Wherever it’s possible, individual attention to a student works like magic. While you must avoid making favourites (which is challenging in its own right), you can give every student a feeling that he/she is special to you. This can start by simply remembering the names of your students. Calling a student by name gives them the impression that everything they’ve said and done in class is being noticed by the teacher. They feel special, and want to stay tuned in kind.
You can also involve students in physical activities within the class. For example, if you want to explain a concept, which involves physical things like routers and computers, you can represent a student as a router and always create a scenario in which everyone is involved. You can have enough scenarios that every student gets involved at least once in every class (in case of a large number of students). This requires some planning, but the dividends and cognitive benefits to students are enormous.

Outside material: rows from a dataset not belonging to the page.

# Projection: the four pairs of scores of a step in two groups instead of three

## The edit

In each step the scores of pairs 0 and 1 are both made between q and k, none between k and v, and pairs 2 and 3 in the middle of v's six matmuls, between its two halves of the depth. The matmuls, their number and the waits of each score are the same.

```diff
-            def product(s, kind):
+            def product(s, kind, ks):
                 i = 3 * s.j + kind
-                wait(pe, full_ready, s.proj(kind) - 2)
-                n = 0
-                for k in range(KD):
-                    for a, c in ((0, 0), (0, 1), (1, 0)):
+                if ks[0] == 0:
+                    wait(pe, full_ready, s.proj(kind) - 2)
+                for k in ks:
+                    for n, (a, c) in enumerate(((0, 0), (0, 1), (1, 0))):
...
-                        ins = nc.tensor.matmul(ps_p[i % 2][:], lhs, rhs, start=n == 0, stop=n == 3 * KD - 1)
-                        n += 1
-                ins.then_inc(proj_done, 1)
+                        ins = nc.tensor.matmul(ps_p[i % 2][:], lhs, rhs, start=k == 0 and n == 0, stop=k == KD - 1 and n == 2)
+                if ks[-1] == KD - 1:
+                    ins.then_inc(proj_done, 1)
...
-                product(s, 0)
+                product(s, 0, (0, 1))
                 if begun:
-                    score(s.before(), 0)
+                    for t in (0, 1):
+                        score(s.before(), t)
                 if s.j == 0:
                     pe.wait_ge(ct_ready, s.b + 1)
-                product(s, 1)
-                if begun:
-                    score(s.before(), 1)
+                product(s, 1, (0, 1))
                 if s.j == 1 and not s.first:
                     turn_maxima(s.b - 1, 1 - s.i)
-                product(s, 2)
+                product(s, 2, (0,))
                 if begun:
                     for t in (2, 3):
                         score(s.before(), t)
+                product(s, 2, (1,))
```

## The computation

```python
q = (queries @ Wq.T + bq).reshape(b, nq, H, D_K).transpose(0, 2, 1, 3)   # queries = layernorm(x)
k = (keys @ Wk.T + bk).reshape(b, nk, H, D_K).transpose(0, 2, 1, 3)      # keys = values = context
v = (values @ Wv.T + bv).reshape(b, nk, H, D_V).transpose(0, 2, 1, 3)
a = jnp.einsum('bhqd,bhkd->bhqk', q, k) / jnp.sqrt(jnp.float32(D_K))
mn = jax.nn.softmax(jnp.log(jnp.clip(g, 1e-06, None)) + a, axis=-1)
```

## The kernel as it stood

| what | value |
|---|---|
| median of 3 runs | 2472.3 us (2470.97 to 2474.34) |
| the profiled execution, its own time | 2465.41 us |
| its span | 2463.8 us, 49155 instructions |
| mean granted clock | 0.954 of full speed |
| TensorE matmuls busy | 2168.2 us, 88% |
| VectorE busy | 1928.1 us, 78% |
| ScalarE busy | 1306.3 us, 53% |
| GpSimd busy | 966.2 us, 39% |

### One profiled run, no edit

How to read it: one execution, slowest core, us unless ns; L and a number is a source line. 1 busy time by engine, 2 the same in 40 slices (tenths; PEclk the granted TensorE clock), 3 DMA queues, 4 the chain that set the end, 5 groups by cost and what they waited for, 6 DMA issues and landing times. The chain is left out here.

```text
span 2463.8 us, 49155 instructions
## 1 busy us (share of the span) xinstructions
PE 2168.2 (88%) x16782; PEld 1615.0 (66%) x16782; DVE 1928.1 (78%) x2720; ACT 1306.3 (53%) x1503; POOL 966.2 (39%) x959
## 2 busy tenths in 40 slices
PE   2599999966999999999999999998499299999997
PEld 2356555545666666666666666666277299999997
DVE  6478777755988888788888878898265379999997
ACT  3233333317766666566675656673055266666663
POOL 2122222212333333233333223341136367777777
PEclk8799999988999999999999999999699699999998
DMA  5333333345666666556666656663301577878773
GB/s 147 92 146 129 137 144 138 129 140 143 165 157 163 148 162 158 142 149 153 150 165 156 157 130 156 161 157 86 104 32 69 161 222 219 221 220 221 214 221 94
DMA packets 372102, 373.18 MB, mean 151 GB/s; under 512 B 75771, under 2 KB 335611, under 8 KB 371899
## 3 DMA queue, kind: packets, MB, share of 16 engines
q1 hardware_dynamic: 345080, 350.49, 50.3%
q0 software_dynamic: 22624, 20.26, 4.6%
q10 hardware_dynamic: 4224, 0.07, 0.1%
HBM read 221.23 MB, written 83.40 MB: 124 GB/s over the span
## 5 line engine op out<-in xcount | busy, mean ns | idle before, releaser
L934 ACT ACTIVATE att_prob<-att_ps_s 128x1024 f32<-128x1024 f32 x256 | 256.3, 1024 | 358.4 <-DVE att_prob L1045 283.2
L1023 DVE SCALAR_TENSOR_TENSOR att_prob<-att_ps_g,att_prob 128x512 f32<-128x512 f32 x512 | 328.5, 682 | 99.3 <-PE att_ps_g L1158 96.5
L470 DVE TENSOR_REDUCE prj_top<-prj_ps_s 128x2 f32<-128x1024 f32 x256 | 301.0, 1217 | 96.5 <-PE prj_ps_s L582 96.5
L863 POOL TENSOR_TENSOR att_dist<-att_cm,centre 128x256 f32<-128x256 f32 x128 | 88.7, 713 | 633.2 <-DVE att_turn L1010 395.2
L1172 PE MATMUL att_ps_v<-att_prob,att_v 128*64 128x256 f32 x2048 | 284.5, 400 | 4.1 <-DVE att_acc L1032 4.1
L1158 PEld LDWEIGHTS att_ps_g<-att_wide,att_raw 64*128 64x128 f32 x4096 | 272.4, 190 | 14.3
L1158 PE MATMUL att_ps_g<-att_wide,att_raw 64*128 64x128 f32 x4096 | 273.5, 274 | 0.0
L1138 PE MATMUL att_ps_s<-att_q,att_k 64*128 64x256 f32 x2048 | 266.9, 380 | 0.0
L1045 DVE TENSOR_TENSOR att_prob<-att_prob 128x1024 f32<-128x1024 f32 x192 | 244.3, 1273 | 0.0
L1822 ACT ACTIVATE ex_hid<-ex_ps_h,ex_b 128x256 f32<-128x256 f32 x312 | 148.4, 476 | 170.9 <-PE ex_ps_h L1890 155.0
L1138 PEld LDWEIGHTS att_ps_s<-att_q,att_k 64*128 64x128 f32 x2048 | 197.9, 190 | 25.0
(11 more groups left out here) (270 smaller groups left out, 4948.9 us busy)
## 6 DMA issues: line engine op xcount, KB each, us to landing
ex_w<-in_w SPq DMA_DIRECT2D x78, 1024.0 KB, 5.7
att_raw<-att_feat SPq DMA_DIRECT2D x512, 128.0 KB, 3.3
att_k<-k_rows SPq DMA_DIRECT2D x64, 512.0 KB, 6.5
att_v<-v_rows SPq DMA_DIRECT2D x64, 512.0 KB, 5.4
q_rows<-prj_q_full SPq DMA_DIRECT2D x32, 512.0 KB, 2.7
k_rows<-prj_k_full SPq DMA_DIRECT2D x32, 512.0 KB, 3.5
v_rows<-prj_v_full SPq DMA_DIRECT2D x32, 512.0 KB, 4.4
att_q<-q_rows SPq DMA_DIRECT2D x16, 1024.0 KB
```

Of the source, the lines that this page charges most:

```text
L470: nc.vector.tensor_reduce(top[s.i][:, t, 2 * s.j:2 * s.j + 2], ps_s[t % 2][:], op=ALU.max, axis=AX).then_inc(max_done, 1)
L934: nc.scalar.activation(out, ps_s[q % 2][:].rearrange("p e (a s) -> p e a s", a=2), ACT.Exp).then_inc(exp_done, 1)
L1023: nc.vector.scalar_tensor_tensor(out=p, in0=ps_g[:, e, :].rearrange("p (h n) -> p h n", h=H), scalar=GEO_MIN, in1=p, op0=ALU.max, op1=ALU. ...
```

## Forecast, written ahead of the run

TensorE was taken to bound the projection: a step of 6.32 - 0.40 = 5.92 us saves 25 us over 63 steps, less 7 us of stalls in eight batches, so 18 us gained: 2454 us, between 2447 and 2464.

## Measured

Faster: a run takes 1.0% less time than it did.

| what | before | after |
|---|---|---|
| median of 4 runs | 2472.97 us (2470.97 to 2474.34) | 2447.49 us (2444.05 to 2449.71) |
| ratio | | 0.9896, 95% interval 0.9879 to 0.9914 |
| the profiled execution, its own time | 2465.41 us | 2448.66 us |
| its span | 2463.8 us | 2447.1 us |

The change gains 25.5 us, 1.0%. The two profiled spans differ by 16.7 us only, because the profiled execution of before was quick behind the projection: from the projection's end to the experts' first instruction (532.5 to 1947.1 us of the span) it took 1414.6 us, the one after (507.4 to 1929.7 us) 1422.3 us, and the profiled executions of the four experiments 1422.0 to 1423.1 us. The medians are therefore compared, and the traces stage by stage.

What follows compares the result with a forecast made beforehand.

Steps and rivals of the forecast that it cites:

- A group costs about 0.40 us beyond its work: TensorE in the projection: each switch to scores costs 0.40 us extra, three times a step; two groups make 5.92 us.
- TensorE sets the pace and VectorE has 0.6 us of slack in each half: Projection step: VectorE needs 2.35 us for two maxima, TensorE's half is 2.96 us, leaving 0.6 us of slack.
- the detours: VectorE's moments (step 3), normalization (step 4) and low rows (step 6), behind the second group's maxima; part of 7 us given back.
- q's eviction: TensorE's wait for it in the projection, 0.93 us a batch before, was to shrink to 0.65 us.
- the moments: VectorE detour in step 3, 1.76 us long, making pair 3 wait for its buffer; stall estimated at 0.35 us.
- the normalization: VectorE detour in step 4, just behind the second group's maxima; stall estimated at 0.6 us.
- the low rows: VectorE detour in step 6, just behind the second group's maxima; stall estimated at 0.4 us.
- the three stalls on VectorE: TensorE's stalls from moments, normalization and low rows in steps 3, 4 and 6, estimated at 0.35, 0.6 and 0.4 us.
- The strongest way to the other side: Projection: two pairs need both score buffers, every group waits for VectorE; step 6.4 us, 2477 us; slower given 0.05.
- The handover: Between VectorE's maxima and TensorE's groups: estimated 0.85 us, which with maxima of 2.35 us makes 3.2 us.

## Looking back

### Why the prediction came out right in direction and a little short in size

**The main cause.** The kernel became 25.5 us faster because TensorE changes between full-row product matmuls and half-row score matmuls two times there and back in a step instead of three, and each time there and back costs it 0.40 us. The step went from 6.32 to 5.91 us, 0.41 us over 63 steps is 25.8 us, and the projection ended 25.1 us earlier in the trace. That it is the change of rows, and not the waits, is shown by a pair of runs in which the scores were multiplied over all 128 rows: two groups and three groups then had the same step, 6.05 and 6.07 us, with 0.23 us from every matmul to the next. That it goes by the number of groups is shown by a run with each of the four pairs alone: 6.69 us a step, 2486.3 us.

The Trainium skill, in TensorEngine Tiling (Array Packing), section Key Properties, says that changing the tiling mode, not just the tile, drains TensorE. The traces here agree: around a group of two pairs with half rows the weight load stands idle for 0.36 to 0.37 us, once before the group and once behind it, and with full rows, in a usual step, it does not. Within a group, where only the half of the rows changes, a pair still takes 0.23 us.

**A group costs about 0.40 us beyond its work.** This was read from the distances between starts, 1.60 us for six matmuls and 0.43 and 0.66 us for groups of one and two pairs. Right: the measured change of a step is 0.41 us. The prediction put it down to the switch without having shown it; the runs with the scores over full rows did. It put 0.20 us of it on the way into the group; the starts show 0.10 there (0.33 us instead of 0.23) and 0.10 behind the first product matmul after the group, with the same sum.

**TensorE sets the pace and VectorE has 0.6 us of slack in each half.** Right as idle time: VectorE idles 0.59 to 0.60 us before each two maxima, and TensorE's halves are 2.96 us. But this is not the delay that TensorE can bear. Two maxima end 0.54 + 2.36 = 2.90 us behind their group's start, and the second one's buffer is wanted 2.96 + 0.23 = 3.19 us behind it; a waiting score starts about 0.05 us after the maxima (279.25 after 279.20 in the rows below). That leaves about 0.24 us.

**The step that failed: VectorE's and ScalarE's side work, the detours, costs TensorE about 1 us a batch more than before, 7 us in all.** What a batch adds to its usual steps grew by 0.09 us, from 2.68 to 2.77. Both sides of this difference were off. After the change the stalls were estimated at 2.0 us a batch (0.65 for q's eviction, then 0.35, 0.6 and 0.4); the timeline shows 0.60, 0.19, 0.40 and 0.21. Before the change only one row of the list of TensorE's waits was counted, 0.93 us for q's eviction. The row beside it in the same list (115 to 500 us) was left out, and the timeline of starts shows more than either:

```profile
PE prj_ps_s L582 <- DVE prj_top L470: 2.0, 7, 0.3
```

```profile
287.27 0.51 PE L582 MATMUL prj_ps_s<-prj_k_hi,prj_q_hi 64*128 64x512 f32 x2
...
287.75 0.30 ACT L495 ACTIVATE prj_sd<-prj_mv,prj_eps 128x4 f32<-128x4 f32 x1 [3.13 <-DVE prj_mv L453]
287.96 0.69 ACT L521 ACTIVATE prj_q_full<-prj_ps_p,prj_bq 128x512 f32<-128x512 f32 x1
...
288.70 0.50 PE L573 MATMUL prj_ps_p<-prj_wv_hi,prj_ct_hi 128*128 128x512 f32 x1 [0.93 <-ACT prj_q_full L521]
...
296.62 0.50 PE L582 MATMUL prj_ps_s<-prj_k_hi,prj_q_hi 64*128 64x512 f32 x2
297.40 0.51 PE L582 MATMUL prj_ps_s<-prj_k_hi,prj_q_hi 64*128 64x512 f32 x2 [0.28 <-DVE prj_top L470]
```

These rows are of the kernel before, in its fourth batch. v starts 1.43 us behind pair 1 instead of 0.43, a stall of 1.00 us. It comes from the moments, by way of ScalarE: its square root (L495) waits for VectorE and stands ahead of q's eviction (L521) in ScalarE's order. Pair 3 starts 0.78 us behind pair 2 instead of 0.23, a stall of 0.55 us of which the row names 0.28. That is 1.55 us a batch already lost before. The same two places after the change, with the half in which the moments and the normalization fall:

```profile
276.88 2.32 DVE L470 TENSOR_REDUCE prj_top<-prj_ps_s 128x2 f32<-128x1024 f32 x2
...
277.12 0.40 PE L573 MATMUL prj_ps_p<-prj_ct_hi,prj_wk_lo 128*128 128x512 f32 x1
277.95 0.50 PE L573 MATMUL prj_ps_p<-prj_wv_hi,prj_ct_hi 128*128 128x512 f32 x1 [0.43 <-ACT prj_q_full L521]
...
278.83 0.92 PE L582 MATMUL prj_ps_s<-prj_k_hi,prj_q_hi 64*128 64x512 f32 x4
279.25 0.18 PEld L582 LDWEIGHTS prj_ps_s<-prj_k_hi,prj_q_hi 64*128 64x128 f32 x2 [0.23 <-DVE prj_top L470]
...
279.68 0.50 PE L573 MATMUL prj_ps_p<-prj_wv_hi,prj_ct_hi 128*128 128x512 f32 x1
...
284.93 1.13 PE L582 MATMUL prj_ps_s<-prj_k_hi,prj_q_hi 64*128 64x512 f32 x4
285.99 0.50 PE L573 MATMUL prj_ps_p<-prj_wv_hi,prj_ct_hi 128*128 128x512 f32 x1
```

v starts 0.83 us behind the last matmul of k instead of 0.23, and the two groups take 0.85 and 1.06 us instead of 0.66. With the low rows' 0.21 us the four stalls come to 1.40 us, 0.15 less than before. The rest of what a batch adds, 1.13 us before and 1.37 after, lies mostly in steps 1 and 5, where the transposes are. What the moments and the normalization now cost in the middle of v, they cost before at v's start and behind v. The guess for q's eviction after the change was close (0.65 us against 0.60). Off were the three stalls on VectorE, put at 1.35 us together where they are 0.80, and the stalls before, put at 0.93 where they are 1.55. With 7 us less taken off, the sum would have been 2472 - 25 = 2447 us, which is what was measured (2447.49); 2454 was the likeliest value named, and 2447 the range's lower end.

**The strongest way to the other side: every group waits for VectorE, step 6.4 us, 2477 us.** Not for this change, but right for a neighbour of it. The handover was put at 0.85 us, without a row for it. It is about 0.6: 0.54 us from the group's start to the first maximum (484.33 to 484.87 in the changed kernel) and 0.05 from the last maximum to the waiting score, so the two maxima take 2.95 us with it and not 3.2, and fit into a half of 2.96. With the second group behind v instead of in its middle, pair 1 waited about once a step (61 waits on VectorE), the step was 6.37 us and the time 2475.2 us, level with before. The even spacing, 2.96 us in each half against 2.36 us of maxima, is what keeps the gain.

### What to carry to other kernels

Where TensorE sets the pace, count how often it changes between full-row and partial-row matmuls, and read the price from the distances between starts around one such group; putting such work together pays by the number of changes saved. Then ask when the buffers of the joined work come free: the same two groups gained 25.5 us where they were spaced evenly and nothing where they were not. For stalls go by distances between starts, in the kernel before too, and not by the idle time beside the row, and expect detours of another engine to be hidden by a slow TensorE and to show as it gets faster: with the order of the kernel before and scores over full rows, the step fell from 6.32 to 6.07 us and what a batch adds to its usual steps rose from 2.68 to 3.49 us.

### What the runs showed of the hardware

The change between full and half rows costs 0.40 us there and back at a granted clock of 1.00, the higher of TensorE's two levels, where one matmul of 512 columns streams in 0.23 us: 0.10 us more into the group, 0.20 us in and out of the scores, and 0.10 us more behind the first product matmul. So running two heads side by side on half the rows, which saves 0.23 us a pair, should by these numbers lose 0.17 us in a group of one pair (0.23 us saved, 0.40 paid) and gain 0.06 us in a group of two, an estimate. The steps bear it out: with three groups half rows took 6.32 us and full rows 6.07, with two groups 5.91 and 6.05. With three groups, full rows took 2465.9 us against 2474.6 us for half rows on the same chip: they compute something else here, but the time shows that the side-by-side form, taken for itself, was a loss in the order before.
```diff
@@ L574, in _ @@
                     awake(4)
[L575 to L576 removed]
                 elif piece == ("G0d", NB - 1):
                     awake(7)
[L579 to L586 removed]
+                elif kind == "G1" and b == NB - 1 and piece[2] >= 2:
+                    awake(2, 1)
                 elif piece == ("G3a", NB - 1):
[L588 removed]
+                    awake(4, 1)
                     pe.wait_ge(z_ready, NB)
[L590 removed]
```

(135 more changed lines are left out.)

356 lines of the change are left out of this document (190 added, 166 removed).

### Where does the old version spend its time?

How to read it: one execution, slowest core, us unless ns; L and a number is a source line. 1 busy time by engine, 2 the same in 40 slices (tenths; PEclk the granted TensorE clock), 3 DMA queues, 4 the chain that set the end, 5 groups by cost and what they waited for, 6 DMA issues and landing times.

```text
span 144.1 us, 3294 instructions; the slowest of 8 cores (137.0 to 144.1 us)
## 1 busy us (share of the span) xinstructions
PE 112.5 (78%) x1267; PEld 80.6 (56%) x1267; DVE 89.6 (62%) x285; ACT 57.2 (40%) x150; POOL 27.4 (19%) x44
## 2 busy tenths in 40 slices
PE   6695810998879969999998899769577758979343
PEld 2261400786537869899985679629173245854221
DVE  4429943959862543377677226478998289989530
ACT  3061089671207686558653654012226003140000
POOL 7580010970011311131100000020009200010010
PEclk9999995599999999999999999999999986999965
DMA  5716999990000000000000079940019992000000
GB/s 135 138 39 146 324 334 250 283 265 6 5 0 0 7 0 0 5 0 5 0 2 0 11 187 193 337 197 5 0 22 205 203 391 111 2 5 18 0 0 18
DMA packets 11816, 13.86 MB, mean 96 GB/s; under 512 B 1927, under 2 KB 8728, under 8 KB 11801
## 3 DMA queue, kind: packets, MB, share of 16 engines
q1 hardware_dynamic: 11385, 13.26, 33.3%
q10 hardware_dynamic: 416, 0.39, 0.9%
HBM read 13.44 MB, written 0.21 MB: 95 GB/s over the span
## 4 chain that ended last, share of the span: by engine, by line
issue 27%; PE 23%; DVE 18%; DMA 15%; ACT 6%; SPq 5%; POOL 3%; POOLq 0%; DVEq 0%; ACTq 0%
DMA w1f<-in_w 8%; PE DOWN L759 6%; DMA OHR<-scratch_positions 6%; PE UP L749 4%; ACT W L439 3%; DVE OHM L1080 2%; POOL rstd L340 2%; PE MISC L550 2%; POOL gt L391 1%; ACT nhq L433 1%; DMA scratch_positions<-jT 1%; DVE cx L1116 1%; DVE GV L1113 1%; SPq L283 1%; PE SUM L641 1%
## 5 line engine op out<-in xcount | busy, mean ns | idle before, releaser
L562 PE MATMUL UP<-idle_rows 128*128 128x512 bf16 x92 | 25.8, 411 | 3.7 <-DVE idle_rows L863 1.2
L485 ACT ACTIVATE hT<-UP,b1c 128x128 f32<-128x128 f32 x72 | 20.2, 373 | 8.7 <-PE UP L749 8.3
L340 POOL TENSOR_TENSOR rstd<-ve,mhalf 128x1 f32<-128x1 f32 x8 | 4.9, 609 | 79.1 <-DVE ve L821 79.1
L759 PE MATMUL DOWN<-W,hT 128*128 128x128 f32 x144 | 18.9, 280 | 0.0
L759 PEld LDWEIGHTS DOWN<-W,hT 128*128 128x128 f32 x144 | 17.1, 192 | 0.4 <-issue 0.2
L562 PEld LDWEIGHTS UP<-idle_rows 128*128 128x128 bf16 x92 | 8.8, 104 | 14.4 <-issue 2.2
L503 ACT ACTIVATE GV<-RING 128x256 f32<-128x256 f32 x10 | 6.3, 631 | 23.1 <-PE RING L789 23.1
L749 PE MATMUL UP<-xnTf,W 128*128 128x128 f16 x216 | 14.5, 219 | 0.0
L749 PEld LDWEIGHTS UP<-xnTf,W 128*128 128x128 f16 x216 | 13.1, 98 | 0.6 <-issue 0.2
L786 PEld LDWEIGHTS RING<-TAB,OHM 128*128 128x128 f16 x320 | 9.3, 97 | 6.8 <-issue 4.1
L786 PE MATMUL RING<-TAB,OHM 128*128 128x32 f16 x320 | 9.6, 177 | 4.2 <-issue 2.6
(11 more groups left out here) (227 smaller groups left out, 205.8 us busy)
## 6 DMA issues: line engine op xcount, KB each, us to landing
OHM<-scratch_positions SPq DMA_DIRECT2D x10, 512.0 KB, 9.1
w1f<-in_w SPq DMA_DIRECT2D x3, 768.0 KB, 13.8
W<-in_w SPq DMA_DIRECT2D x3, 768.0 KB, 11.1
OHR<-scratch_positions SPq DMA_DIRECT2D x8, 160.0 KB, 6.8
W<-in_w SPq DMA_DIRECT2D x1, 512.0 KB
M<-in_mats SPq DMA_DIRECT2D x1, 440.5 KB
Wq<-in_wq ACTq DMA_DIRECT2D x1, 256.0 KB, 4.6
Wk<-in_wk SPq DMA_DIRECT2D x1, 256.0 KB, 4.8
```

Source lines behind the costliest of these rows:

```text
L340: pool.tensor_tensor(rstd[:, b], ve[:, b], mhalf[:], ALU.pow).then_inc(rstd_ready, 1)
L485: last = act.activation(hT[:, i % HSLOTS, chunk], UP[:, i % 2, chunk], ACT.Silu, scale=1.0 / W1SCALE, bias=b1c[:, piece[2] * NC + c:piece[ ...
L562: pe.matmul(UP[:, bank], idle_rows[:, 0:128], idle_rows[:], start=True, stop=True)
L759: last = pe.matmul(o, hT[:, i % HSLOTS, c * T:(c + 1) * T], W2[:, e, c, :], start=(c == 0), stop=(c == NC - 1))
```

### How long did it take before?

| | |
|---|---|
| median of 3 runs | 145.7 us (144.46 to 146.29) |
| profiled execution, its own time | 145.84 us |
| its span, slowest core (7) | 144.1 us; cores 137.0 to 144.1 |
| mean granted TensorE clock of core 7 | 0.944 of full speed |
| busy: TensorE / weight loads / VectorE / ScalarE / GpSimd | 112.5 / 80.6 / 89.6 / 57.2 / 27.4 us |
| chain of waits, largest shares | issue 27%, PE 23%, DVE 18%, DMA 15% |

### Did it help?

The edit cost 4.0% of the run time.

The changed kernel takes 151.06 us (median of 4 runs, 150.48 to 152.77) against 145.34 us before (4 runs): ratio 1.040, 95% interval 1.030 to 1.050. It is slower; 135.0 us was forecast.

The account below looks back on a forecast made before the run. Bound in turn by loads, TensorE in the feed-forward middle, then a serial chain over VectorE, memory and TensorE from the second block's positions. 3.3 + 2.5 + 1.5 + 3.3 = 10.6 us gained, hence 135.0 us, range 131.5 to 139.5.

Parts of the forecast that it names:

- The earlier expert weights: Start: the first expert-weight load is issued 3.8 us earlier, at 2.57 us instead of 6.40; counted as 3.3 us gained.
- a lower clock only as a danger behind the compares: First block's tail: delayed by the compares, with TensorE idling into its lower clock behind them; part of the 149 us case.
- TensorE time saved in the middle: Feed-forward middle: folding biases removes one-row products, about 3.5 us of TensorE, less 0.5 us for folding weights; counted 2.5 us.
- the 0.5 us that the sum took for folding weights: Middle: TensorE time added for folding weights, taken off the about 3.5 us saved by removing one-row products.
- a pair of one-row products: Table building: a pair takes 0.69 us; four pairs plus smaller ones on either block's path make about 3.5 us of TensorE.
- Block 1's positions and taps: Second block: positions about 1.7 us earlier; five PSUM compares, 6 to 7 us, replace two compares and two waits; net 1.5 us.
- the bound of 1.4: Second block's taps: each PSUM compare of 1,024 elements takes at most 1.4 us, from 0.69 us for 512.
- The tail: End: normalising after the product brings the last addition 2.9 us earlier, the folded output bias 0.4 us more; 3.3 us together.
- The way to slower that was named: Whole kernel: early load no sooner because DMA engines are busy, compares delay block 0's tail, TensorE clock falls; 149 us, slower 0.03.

Studying Mathematics and Science purely from a theoretical stand-point gives our students the impression that the practical world out there and what they are learning has no connection whatsoever. Of course nothing could be farther from the truth, but if no attempt is made to build and grow connections between studies and their real world application, students gradually lose interest and wander their minds away. Worse still is the student attitude where students take studies as some sort of exam-preparation, to be thrown away and forgotten as soon as exams are over.
This can be tackled by introducing projects. In my view, hands-on real world relevance of a topic is the most important aspect of learning. We seriously lack projects in our schools. This becomes more apparent as a student transitions into university. Hands-on can never beat merely telling the relevance with the real-world. So, set up a small project as your class goal. Then learn and teach concepts to help students complete that project.
Projects typically are designed for discovery and intuition. As a teacher you can ask your students to complete the project with minimal supervision. Make it an iterative process, rather than spoon-feeding everything. Let students learn by making mistakes.